_Exercise description_
The line containing "- DVE: q_block" marks the end: write out exactly every line from the first line of the data below through that line, and only those.

──────

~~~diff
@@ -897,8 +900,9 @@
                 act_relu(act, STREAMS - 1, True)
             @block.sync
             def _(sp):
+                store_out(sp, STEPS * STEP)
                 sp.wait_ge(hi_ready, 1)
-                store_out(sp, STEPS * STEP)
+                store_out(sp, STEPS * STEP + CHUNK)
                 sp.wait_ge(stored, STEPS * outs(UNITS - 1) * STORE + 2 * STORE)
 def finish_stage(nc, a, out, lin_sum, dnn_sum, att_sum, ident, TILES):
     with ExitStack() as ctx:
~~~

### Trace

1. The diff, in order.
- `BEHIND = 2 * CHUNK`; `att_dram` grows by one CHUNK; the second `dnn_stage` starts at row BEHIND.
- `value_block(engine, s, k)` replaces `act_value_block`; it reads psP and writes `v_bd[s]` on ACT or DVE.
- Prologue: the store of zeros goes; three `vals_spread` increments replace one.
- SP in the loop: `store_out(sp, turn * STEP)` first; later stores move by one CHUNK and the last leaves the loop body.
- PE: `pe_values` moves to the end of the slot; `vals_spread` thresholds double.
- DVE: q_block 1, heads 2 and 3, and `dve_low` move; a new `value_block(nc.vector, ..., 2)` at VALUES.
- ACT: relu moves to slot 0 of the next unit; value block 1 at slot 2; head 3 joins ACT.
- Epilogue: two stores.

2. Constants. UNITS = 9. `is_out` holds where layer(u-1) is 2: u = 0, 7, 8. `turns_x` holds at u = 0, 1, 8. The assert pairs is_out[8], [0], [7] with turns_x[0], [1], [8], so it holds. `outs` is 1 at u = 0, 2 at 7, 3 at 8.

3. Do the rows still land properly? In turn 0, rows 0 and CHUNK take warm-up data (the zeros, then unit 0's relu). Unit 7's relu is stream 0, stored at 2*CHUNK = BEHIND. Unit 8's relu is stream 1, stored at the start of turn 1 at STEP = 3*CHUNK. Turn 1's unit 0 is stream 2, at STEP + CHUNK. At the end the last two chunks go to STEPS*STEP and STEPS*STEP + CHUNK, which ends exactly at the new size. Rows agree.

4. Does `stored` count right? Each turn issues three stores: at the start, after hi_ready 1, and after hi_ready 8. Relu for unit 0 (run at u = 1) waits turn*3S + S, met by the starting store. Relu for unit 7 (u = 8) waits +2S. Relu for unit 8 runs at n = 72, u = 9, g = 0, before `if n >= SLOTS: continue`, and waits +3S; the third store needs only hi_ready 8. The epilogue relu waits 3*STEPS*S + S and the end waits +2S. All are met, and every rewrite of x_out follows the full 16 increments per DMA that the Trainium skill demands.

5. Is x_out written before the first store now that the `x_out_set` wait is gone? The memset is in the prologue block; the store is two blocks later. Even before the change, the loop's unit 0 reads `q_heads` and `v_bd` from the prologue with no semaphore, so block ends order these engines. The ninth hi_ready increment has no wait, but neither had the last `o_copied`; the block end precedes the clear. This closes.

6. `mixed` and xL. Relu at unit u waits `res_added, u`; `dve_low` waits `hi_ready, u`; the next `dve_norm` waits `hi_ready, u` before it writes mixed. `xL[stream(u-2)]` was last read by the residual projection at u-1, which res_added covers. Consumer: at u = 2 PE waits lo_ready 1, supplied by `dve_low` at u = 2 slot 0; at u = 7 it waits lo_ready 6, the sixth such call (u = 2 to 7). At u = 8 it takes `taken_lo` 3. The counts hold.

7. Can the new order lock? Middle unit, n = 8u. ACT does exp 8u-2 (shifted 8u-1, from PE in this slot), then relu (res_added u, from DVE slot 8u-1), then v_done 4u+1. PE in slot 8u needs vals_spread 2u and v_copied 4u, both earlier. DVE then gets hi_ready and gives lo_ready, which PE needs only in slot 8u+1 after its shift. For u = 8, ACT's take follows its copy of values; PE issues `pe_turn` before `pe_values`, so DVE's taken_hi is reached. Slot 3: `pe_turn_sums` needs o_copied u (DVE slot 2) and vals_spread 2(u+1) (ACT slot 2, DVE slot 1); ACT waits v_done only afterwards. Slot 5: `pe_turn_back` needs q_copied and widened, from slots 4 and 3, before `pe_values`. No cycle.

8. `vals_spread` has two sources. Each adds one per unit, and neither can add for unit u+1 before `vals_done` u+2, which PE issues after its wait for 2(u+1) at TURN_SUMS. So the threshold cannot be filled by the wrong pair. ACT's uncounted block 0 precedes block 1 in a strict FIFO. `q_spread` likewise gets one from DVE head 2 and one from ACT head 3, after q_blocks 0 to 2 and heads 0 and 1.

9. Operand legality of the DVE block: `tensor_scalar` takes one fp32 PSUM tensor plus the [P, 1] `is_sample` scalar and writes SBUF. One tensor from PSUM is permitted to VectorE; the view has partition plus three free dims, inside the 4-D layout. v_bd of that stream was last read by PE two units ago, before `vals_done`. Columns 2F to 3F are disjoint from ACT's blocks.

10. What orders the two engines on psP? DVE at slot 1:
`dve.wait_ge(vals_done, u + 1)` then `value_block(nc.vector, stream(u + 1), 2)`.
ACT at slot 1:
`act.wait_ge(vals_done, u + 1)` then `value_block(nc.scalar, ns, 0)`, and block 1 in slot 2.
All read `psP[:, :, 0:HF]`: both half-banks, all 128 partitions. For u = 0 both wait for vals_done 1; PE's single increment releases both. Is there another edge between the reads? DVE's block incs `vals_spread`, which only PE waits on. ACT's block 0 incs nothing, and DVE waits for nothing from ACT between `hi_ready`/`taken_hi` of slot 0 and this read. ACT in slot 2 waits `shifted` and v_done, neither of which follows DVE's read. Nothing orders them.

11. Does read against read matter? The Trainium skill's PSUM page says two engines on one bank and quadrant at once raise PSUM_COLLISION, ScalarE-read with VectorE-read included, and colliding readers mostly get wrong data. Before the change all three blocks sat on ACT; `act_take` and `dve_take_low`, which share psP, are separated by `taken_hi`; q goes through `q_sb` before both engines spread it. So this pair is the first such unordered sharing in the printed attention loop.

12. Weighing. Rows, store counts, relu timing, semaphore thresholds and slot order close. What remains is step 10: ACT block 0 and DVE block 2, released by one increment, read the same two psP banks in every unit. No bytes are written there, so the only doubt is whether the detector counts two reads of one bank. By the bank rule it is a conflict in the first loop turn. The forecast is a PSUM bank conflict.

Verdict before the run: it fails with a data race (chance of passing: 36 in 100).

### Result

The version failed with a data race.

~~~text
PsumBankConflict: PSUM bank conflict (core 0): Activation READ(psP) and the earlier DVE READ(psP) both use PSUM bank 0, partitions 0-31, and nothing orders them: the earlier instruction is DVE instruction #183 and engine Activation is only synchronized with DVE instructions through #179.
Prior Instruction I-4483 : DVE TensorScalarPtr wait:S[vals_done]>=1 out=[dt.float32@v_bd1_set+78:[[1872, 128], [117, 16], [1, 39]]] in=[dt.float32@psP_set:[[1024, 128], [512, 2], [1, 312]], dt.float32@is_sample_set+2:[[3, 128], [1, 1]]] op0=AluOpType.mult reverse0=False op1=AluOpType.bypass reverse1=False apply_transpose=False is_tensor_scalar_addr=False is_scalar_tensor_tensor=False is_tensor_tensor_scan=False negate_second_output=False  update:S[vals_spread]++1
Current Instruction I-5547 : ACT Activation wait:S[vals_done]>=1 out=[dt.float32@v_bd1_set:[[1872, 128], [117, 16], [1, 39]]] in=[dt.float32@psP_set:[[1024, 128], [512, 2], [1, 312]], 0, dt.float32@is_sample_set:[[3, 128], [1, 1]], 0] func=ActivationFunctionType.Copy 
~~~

──────

_Your response_
~~~diff
@@ -897,8 +900,9 @@
                 act_relu(act, STREAMS - 1, True)
             @block.sync
             def _(sp):
+                store_out(sp, STEPS * STEP)
                 sp.wait_ge(hi_ready, 1)
-                store_out(sp, STEPS * STEP)
+                store_out(sp, STEPS * STEP + CHUNK)
                 sp.wait_ge(stored, STEPS * outs(UNITS - 1) * STORE + 2 * STORE)
 def finish_stage(nc, a, out, lin_sum, dnn_sum, att_sum, ident, TILES):
     with ExitStack() as ctx:
~~~

### Trace

1. The diff, in order.
- `BEHIND = 2 * CHUNK`; `att_dram` grows by one CHUNK; the second `dnn_stage` starts at row BEHIND.
- `value_block(engine, s, k)` replaces `act_value_block`; it reads psP and writes `v_bd[s]` on ACT or DVE.
- Prologue: the store of zeros goes; three `vals_spread` increments replace one.
- SP in the loop: `store_out(sp, turn * STEP)` first; later stores move by one CHUNK and the last leaves the loop body.
- PE: `pe_values` moves to the end of the slot; `vals_spread` thresholds double.
- DVE: q_block 1, heads 2 and 3, and `dve_low` move; a new `value_block(nc.vector, ..., 2)` at VALUES.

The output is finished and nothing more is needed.